Records from a collection:
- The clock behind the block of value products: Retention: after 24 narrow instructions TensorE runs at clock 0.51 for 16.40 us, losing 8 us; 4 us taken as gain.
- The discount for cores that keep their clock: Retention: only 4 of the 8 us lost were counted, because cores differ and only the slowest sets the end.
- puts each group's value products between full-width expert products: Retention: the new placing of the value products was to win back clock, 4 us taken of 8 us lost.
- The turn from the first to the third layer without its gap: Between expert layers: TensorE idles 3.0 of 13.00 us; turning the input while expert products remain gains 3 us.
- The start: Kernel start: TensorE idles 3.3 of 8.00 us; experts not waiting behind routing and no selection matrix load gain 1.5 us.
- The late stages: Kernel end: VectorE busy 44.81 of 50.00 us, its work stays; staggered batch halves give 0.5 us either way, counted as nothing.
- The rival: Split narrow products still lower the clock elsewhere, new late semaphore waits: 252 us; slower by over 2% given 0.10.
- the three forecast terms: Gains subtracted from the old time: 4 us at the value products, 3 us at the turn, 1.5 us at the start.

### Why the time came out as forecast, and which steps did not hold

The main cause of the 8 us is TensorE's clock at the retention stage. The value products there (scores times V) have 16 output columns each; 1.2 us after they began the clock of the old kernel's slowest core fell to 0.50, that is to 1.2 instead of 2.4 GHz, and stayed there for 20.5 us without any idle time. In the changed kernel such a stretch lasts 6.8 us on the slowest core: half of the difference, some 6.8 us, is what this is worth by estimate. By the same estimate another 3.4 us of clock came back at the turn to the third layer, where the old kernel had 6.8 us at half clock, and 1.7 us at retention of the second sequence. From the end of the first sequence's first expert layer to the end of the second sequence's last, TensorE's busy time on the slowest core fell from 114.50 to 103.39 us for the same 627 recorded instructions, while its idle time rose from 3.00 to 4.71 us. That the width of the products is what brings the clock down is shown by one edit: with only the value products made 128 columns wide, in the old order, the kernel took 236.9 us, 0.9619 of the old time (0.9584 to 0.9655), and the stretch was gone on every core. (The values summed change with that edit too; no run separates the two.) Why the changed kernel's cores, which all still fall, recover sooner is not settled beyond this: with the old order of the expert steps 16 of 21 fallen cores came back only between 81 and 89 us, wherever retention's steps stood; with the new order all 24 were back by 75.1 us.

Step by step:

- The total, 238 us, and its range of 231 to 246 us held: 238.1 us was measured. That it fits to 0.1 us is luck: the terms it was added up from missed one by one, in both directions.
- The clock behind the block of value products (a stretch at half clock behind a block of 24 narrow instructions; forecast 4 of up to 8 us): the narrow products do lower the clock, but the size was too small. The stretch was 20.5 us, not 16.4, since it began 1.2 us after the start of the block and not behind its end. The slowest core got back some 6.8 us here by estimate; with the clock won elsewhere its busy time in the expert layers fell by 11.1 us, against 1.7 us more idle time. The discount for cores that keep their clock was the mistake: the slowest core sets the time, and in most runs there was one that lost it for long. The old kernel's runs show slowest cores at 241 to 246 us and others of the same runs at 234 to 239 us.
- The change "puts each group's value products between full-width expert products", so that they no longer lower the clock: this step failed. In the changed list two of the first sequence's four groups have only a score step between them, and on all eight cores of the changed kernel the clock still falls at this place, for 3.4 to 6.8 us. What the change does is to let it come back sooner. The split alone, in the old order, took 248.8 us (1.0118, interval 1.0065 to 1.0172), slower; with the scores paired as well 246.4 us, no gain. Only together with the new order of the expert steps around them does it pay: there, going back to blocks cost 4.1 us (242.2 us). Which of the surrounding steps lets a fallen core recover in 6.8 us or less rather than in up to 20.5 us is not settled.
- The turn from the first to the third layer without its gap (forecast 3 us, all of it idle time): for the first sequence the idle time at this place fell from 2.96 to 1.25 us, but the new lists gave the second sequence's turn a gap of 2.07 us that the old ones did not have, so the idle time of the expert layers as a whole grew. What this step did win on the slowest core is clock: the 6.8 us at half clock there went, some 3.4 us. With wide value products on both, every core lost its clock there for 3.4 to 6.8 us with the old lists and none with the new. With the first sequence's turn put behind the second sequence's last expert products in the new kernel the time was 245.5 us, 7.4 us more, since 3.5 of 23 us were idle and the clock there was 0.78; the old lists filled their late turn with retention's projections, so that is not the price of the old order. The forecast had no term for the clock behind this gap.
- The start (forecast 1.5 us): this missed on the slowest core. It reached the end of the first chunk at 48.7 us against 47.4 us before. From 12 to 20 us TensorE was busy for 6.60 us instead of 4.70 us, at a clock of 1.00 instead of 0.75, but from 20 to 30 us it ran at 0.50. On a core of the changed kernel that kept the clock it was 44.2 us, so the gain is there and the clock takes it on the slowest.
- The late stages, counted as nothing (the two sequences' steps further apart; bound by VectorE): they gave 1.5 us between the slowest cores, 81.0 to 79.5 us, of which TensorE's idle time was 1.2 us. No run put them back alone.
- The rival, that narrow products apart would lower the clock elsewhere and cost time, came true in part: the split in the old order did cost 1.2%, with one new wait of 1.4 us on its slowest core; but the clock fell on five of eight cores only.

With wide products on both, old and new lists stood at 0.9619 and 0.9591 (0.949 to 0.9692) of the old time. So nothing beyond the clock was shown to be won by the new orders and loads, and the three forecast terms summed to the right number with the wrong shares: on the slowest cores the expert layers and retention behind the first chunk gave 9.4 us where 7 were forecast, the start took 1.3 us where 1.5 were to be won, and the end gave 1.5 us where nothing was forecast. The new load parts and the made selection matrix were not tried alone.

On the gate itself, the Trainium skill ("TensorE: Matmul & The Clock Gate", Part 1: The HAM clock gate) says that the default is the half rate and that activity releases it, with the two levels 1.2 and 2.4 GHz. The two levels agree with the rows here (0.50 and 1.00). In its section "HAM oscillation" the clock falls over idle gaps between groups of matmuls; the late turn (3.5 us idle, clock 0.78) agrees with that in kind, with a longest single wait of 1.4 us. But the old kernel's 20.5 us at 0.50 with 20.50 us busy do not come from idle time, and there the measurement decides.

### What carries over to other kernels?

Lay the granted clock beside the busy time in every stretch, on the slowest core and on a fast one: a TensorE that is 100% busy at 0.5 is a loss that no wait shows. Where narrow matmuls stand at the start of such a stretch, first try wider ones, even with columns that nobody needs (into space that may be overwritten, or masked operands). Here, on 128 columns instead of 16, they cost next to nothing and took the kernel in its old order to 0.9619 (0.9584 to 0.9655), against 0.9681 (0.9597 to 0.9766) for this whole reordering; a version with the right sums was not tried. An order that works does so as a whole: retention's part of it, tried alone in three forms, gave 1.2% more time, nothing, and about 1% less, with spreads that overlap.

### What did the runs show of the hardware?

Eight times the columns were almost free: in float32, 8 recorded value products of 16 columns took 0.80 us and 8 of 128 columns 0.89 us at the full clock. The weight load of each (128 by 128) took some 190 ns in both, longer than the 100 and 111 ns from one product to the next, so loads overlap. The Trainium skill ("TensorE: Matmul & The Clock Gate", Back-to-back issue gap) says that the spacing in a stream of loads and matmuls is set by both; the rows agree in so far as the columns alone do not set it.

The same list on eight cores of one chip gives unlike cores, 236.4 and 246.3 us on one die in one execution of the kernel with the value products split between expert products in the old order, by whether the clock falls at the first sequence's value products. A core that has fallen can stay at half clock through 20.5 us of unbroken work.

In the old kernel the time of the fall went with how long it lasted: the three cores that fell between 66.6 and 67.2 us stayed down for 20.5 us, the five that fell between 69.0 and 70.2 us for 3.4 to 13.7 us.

PROBLEM DETAILS: Each record should be transcribed exactly as it was written.

ANSWER BOX:
- The clock behind the block of value products: Retention: after 24 narrow instructions TensorE runs at clock 0.51 for 16.40 us, losing 8 us; 4 us taken as gain.
- The discount for cores that keep their clock: Retention: only 4 of the 8 us lost were counted, because cores differ and only the slowest sets the end.
- puts each group's value products between full-width expert products: Retention: the new placing of the value products was to win back clock, 4 us taken of 8 us lost.
- The turn from the first to the third layer without its gap: Between expert layers: TensorE idles 3.0 of 13.00 us; turning the input while expert products remain gains 3 us.
- The start: Kernel start: TensorE idles 3.3 of 8.00 us; experts not waiting behind routing and no selection matrix load gain 1.5 us.
- The late stages: Kernel end: VectorE busy 44.81 of 50.00 us, its work stays; staggered batch halves give 0.5 us either way, counted as nothing.
- The rival: Split narrow products still lower the clock elsewhere, new late semaphore waits: 252 us; slower by over 2% given 0.10.
- the three forecast terms: Gains subtracted from the old time: 4 us at the value products, 3 us at the turn, 1.5 us at the start.

### Why the time came out as forecast, and which steps did not hold

The main cause of the 8 us is TensorE's clock at the retention stage. The value products there (scores times V) have 16 output columns each; 1.2 us after they began the clock of the old kernel's slowest core fell to 0.50, that is to 1.2 instead of 2.4 GHz, and stayed there for 20.5 us without any idle time. In the changed kernel such a stretch lasts 6.8 us on the slowest core: half of the difference, some 6.8 us, is what this is worth by estimate. By the same estimate another 3.4 us of clock came back at the turn to the third layer, where the old kernel had 6.8 us at half clock, and 1.7 us at retention of the second sequence. From the end of the first sequence's first expert layer to the end of the second sequence's last, TensorE's busy time on the slowest core fell from 114.50 to 103.39 us for the same 627 recorded instructions, while its idle time rose from 3.00 to 4.71 us. That the width of the products is what brings the clock down is shown by one edit: with only the value products made 128 columns wide, in the old order, the kernel took 236.9 us, 0.9619 of the old time (0.9584 to 0.9655), and the stretch was gone on every core. (The values summed change with that edit too; no run separates the two.) Why the changed kernel's cores, which all still fall, recover sooner is not settled beyond this: with the old order of the expert steps 16 of 21 fallen cores came back only between 81 and 89 us, wherever retention's steps stood; with the new order all 24 were back by 75.1 us.

Step by step:

- The total, 238 us, and its range of 231 to 246 us held: 238.1 us was measured. That it fits to 0.1 us is luck: the terms it was added up from missed one by one, in both directions.
- The clock behind the block of value products (a stretch at half clock behind a block of 24 narrow instructions; forecast 4 of up to 8 us): the narrow products do lower the clock, but the size was too small. The stretch was 20.5 us, not 16.4, since it began 1.2 us after the start of the block and not behind its end. The slowest core got back some 6.8 us here by estimate; with the clock won elsewhere its busy time in the expert layers fell by 11.1 us, against 1.7 us more idle time. The discount for cores that keep their clock was the mistake: the slowest core sets the time, and in most runs there was one that lost it for long. The old kernel's runs show slowest cores at 241 to 246 us and others of the same runs at 234 to 239 us.
- The change "puts each group's value products between full-width expert products", so that they no longer lower the clock: this step failed. In the changed list two of the first sequence's four groups have only a score step between them, and on all eight cores of the changed kernel the clock still falls at this place, for 3.4 to 6.8 us. What the change does is to let it come back sooner. The split alone, in the old order, took 248.8 us (1.0118, interval 1.0065 to 1.0172), slower; with the scores paired as well 246.4 us, no gain. Only together with the new order of the expert steps around them does it pay: there, going back to blocks cost 4.1 us (242.2 us). Which of the surrounding steps lets a fallen core recover in 6.8 us or less rather than in up to 20.5 us is not settled.
- The turn from the first to the third layer without its gap (forecast 3 us, all of it idle time): for the first sequence the idle time at this place fell from 2.96 to 1.25 us, but the new lists gave the second sequence's turn a gap of 2.07 us that the old ones did not have, so the idle time of the expert layers as a whole grew. What this step did win on the slowest core is clock: the 6.8 us at half clock there went, some 3.4 us. With wide value products on both, every core lost its clock there for 3.4 to 6.8 us with the old lists and none with the new. With the first sequence's turn put behind the second sequence's last expert products in the new kernel the time was 245.5 us, 7.4 us more, since 3.5 of 23 us were idle and the clock there was 0.78; the old lists filled their late turn with retention's projections, so that is not the price of the old order. The forecast had no term for the clock behind this gap.
- The start (forecast 1.5 us): this missed on the slowest core. It reached the end of the first chunk at 48.7 us against 47.4 us before. From 12 to 20 us TensorE was busy for 6.60 us instead of 4.70 us, at a clock of 1.00 instead of 0.75, but from 20 to 30 us it ran at 0.50. On a core of the changed kernel that kept the clock it was 44.2 us, so the gain is there and the clock takes it on the slowest.
- The late stages, counted as nothing (the two sequences' steps further apart; bound by VectorE): they gave 1.5 us between the slowest cores, 81.0 to 79.5 us, of which TensorE's idle time was 1.2 us. No run put them back alone.
- The rival, that narrow products apart would lower the clock elsewhere and cost time, came true in part: the split in the old order did cost 1.2%, with one new wait of 1.4 us on its slowest core; but the clock fell on five of eight cores only.

With wide products on both, old and new lists stood at 0.9619 and 0.9591 (0.949 to 0.9692) of the old time. So nothing beyond the clock was shown to be won by the new orders and loads, and the three forecast terms summed to the right number with the wrong shares: on the slowest cores the expert layers and retention behind the first chunk gave 9.4 us where 7 were forecast, the start took 1.3 us where 1.5 were to be won, and the end gave 1.5 us where nothing was forecast. The new load parts and the made selection matrix were not tried alone.

On the gate itself, the Trainium skill ("TensorE: Matmul & The Clock Gate", Part 1: The HAM clock gate) says that the default is the half rate and that activity releases it, with the two levels 1.2 and 2.4 GHz. The two levels agree with the rows here (0.50 and 1.00). In its section "HAM oscillation" the clock falls over idle gaps between groups of matmuls; the late turn (3.5 us idle, clock 0.78) agrees with that in kind, with a longest single wait of 1.4 us. But the old kernel's 20.5 us at 0.50 with 20.50 us busy do not come from idle time, and there the measurement decides.

### What carries over to other kernels?

Lay the granted clock beside the busy time in every stretch, on the slowest core and on a fast one: a TensorE that is 100% busy at 0.5 is a loss that no wait shows. Where narrow matmuls stand at the start of such a stretch, first try wider ones, even with columns that nobody needs (into space that may be overwritten, or masked operands). Here, on 128 columns instead of 16, they cost next to nothing and took the kernel in its old order to 0.9619 (0.9584 to 0.9655), against 0.9681 (0.9597 to 0.9766) for this whole reordering; a version with the right sums was not tried. An order that works does so as a whole: retention's part of it, tried alone in three forms, gave 1.2% more time, nothing, and about 1% less, with spreads that overlap.

### What did the runs show of the hardware?

Eight times the columns were almost free: in float32, 8 recorded value products of 16 columns took 0.80 us and 8 of 128 columns 0.89 us at the full clock. The weight load of each (128 by 128) took some 190 ns in both, longer than the 100 and 111 ns from one product to the next, so loads overlap. The Trainium skill ("TensorE: Matmul & The Clock Gate", Back-to-back issue gap) says that the spacing in a stream of loads and matmuls is set by both; the rows agree in so far as the columns alone do not set it.

The same list on eight cores of one chip gives unlike cores, 236.4 and 246.3 us on one die in one execution of the kernel with the value products split between expert products in the old order, by whether the clock falls at the first sequence's value products. A core that has fallen can stay at half clock through 20.5 us of unbroken work.

In the old kernel the time of the fall went with how long it lasted: the three cores that fell between 66.6 and 67.2 us stayed down for 20.5 us, the five that fell between 69.0 and 70.2 us for 3.4 to 13.7 us.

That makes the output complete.